-- Your task --
Find every line with the string "NRING" in the material below and copy it.

%%

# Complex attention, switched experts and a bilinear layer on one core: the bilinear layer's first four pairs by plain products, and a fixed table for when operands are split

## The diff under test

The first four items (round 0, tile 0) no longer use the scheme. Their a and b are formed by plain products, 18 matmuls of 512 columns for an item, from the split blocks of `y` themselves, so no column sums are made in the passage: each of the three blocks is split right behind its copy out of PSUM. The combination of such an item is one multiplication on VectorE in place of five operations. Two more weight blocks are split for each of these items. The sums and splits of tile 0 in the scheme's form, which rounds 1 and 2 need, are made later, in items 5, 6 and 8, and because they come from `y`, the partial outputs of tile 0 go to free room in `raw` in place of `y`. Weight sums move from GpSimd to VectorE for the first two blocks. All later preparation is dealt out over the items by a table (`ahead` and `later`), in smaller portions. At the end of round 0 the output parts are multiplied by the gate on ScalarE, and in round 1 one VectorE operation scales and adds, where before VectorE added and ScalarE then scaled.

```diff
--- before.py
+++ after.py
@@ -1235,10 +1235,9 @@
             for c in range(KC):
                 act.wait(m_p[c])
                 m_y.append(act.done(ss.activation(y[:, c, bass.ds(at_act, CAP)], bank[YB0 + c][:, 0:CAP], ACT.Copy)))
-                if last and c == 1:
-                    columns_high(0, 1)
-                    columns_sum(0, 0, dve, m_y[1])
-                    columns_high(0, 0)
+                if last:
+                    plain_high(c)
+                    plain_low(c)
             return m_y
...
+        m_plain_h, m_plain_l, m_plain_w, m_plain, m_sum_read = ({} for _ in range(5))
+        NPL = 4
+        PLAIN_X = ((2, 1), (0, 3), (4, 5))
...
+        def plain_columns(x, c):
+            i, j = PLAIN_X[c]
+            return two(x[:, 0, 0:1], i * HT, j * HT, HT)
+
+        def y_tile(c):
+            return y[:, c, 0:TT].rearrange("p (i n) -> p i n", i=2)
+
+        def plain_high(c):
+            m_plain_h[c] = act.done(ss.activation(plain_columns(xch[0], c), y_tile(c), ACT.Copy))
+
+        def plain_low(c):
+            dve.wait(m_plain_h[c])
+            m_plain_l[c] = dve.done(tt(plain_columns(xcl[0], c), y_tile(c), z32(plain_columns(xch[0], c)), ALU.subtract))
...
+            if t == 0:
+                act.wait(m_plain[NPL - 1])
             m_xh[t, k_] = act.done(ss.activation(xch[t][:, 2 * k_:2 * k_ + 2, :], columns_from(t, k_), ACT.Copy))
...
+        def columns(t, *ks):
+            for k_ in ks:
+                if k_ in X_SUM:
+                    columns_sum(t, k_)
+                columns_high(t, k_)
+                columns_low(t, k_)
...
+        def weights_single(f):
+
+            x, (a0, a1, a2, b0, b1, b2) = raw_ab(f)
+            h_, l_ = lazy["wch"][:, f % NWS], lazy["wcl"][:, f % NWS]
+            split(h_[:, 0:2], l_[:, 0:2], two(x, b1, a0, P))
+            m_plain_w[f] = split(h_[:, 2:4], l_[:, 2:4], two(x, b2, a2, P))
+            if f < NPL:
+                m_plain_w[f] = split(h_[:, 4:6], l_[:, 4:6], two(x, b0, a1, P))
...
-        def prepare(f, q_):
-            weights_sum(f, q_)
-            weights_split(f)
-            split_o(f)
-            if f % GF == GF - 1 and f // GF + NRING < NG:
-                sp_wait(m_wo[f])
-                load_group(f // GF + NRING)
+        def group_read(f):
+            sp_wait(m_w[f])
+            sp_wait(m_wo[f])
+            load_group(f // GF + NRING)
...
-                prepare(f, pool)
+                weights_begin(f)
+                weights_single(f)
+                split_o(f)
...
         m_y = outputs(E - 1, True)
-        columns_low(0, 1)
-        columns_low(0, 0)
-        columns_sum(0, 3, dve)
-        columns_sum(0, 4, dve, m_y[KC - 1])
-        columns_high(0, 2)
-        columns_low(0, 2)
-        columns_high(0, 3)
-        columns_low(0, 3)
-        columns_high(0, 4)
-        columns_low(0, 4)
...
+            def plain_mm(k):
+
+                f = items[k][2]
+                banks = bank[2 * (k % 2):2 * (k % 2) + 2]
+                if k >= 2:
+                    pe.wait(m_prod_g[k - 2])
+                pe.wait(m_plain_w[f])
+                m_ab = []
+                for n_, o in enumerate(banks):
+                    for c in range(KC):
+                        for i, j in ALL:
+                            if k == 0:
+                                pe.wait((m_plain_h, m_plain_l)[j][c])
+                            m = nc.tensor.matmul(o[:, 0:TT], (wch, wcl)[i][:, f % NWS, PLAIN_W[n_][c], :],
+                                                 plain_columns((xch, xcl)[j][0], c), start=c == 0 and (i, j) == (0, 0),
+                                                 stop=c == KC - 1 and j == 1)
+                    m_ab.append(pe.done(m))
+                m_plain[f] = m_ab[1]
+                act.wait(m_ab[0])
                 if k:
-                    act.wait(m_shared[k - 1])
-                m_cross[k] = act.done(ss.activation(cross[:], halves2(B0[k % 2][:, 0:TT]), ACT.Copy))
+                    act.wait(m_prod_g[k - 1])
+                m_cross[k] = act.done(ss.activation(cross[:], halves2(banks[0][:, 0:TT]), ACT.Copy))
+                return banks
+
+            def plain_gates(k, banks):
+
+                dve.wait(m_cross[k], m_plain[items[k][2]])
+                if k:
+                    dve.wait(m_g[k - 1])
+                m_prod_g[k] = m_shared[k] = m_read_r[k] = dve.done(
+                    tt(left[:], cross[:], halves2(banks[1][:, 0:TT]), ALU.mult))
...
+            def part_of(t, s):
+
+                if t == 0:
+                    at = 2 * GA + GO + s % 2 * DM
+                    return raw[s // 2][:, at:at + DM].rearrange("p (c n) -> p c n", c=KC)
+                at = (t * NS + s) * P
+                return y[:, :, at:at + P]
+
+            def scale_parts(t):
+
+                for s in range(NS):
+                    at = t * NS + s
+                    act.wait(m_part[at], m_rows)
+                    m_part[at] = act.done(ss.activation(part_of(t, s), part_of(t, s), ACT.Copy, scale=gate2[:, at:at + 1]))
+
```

%%

-- Answer below --
-            if f % GF == GF - 1 and f // GF + NRING < NG:
-                load_group(f // GF + NRING)
+            load_group(f // GF + NRING)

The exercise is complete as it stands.